If there is a unique Irish form of political evasion, it is the denial of trade-offs.

Inconsistent policy targets are pursued simultaneously and the trade-offs assumed away.

These include ambitious housing targets alongside the indulgence of Nimbyism and fervent support for objectors to housing schemes from all political parties.

Lofty targets for renewable generation accompany local vetoes to stop onshore wind-farms, the cheapest renewable technology available for the foreseeable future.

A target is not a policy unless accompanied by practical measures to make it happen, including the relegation of side-effects to which decision-makers openly ascribe a lower priority. Targets in conflict are a recipe for delay and cost escalation.

Latest domain

The latest domain for this habit of political evasion is defence policy. It is constantly argued that Ireland can preserve its historical neutrality, stay out of NATO, build a far larger military and somehow organise to defend itself against all-comers without allies.

The most recent voice to articulate this ambition, long the preferred view in the leadership of the defence forces, is that of Jennifer Carroll MacNeill, the junior minister for defence and European affairs.

Writing in the Sunday Independent, she cites Russian aggression as the principal external threat, noting that her Lithuanian colleague at a recent meeting of EU ministers had expressed alarm at the prospect of Russian success in its invasion of Ukraine.

Should Russia manage to annex Ukraine, a former constituent of the Soviet Union, that would indeed have grave implications for Lithuania, another former province of the Russian empire.

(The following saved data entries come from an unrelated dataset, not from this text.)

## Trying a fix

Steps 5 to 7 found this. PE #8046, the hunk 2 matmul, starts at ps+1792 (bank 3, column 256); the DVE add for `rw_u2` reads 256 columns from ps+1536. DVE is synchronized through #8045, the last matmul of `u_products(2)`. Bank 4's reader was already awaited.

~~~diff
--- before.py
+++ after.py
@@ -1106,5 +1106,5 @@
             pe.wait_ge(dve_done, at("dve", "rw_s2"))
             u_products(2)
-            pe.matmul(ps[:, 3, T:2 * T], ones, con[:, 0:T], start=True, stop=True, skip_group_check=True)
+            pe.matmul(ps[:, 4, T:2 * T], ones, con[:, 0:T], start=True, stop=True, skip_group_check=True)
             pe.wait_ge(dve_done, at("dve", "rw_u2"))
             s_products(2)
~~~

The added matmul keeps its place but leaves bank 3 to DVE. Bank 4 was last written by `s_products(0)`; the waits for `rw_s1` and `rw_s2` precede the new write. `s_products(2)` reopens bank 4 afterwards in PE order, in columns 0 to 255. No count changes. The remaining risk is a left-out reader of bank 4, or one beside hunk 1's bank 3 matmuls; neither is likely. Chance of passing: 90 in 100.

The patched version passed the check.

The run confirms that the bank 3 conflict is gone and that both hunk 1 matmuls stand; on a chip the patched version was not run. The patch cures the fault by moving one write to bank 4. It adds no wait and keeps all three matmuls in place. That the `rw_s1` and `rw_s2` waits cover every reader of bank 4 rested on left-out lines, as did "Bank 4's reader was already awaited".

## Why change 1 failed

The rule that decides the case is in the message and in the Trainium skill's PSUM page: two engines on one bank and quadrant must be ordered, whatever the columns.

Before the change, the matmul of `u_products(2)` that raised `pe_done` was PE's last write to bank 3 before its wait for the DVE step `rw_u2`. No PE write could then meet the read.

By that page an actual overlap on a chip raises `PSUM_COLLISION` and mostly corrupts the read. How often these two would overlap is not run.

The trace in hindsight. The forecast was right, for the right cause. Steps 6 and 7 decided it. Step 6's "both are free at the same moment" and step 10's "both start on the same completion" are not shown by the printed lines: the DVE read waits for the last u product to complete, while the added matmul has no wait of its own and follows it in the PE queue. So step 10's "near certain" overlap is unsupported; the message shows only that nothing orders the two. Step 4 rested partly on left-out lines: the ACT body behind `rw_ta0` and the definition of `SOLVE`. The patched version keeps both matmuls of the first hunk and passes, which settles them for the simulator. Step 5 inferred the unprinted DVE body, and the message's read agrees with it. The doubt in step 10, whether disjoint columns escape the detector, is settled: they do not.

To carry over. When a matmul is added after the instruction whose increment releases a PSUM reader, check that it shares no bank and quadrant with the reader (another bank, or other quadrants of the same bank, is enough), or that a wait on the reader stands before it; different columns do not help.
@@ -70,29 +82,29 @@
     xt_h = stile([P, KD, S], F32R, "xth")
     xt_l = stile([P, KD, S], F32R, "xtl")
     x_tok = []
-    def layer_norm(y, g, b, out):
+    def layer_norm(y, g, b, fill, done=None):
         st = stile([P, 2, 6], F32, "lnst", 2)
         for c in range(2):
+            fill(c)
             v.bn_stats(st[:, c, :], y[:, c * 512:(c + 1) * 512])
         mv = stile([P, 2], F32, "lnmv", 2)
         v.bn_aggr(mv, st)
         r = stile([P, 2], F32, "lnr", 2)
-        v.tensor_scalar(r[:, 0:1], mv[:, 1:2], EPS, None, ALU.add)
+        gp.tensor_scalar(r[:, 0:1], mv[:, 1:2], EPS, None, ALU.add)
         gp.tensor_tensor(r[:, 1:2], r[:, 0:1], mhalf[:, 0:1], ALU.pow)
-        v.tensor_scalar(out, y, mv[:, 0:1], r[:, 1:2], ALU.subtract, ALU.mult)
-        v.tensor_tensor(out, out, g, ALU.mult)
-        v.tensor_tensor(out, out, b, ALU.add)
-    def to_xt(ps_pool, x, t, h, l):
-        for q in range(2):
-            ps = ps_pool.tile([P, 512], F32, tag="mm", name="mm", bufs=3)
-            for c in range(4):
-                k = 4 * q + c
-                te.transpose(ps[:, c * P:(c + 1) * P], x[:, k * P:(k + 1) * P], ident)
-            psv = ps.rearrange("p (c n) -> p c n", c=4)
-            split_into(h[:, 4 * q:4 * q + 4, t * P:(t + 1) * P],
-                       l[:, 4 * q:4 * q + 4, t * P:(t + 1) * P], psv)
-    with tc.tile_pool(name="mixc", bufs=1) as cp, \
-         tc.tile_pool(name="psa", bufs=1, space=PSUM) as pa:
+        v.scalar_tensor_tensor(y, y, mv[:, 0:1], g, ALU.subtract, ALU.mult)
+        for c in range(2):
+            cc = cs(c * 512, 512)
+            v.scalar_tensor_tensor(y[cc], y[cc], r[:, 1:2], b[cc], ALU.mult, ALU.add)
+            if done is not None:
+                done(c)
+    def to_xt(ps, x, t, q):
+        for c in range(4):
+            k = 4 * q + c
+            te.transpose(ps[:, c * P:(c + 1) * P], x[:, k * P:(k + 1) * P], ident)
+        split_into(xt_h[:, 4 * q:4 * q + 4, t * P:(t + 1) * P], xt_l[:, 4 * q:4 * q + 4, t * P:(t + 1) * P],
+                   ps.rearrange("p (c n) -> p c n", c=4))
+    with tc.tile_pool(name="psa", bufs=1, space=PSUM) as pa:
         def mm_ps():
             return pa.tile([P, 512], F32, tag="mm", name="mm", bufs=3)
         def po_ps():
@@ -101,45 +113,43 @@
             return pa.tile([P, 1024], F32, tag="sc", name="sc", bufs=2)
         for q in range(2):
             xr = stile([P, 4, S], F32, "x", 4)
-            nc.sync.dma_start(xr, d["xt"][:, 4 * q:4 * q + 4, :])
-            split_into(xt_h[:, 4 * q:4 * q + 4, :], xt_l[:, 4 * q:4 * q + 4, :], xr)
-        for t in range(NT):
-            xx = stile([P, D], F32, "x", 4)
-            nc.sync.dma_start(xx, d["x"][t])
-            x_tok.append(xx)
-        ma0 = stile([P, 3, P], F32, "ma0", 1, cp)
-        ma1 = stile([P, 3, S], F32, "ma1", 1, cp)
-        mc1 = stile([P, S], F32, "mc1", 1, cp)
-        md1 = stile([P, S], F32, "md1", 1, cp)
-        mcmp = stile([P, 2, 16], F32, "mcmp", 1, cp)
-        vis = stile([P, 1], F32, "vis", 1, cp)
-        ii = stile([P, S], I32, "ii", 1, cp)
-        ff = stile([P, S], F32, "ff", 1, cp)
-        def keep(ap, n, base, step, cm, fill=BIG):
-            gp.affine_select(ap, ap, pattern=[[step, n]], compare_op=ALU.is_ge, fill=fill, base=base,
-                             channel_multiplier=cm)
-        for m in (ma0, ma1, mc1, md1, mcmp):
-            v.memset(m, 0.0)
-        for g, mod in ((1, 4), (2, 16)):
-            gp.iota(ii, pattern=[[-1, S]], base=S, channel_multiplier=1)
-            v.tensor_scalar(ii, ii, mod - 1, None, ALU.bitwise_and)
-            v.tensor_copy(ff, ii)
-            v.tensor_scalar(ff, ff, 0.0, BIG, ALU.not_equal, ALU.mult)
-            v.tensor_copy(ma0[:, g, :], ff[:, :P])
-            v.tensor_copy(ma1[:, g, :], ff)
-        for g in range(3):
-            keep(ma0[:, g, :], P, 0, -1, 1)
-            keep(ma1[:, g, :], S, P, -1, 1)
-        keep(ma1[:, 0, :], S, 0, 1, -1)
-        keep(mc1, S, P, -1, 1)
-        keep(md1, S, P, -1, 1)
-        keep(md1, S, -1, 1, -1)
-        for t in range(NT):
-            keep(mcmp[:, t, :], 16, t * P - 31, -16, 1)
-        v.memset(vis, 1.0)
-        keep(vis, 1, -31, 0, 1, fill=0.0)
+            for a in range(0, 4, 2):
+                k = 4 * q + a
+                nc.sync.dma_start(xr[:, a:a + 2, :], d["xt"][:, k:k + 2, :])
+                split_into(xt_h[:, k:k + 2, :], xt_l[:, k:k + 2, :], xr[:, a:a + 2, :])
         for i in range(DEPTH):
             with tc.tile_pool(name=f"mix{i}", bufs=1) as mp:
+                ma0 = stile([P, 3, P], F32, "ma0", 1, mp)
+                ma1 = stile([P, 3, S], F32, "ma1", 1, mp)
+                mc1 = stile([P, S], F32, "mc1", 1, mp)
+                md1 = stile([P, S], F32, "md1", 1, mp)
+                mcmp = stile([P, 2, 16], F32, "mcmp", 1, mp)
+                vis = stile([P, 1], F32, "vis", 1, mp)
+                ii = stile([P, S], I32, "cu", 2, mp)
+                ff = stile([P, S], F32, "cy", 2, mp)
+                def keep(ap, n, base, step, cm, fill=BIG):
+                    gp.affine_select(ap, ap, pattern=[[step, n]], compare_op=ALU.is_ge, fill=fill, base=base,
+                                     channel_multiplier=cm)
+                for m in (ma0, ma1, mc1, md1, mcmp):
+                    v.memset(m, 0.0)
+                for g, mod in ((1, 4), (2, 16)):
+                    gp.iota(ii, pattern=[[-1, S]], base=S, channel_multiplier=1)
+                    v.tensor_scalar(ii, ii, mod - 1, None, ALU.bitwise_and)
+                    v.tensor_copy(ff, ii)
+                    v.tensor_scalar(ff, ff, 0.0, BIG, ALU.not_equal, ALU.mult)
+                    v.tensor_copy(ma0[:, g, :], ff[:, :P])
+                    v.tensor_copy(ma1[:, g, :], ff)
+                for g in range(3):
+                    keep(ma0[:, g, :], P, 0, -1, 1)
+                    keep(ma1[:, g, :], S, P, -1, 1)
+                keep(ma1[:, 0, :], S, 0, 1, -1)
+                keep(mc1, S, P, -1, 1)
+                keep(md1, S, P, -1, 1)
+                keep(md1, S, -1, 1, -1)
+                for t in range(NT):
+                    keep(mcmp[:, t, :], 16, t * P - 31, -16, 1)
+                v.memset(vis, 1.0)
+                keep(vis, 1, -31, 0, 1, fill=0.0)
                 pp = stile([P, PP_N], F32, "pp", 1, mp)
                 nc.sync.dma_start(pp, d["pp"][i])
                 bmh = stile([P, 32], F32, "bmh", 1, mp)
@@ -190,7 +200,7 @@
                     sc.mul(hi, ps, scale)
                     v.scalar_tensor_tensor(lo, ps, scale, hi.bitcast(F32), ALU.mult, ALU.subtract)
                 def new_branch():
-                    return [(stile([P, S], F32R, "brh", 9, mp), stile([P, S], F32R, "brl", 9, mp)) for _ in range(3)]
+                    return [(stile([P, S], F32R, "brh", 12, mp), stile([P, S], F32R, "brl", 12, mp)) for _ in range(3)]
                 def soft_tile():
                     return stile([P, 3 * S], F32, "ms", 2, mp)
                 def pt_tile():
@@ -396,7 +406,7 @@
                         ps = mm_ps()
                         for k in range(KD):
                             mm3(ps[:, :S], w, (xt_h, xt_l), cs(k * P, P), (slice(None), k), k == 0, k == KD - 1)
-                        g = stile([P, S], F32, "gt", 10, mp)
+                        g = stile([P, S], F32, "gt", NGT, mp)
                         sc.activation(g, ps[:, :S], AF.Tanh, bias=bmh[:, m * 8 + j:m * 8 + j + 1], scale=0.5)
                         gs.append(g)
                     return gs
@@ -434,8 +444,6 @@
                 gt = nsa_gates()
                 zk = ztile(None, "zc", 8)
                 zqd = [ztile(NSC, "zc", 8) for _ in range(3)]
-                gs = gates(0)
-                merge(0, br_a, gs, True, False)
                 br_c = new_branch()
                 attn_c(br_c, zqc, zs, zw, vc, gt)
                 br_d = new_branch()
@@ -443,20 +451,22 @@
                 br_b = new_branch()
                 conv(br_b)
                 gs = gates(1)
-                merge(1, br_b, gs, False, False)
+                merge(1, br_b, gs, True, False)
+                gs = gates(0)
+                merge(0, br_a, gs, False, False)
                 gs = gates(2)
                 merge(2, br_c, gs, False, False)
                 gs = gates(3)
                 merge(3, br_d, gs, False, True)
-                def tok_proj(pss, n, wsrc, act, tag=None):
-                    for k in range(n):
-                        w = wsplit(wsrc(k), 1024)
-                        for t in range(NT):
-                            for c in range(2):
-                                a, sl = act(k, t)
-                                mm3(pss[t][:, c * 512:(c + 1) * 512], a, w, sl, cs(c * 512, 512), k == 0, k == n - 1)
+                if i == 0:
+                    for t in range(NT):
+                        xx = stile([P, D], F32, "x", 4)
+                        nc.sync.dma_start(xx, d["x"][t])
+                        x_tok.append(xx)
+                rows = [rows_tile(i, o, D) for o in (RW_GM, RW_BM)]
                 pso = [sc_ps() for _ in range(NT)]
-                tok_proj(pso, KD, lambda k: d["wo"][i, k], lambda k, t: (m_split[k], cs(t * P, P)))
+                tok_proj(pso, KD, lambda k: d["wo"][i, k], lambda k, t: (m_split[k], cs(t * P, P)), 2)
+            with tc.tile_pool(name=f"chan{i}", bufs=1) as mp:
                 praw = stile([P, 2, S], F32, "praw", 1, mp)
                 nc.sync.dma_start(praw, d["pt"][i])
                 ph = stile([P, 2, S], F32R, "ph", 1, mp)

The military implications for Ireland are not obvious, however desirable a Russian defeat.

Neutrality worked for Ireland during the Second World War, as it did for Portugal and other small peripheral states in western Europe.

States bordering the belligerents Germany and Italy were invaded and occupied, including Belgium, the Netherlands and neighbours in the Balkans.

Remoteness

Remoteness defended Ireland despite the fall of France. Neither the USA nor Britain could have tolerated an invasion of Ireland, lucky on this occasion to be a windy rock in the north Atlantic, by Germany or anyone else.

Ireland remains a windy rock in the north Atlantic and it is fanciful to imagine that the Russian high command has an invasion plan.

As a practical matter, any Russian infantry that came ashore would need first to have fought their way through Poland, Germany, France and Britain.

Conquering 20% of Ukraine, with a sizeable minority Russian population, has taken two and a half years and is unlikely to succeed. Building up the infantry army to the point where it could withstand invasion is both unneccessary and futile - Russia is the only aggressive threat in Europe since the defeat of Serbia in 1995, is a long way away, seems unable to defeat Ukraine and there are four well-armed NATO countries to go should they succeed.

The minister’s recommendation is that Ireland should not join NATO, but should spend substantial sums on defence regardless, outside NATO. This would deliver costs, but no benefits.

Figures

The costs of NATO membership nowadays require defence spending at 2% of GDP or greater. On the likely 2025 figures, this would work out at between €10bn and €11bn per annum, versus the current spending rate of around €1.5bn.

In round numbers, an extra bill of about €9bn annually, not too far short of what was devoted to the entire State capital programme a few years ago.

Carroll MacNeill is less ambitious. Since it would be pointless to spend any money on an infantry army, it would all go on warplanes and naval vessels and the minister’s target is €3bn per annum, double the 2025 figure.

She favours having 12 naval vessels, double today’s depleted figure, plus combat aircraft, currently zero. The Russian navy has around 400 active warships and the air force 800 fighter jets. Fighter jets cost up to $100m each for the more advanced models, plus a few million a month to keep them operational.

If Ireland was located in the Baltic, like Lithuania, it would make sense to pay for more defence and join NATO, as Finland and Sweden have chosen to do.

An alternative is to stay out of NATO, accept that friendly neighbours, Atlantic countries such as the UK, France and the USA, have their own interests to protect in our neighbourhood and avoid spending money on a tiny navy and air force which would add nothing to western Europe’s security.

Public opinion polls regularly show large majorities for Irish neutrality, reflecting perhaps a public recollection of how well the policy worked during the Second World War.

The policy was to ‘stay neutral’ and avoid spending too lavishly. The current political fashion seems to be ‘stay neutral’, but spend the money and pretend that it buys a meaningful defence capability.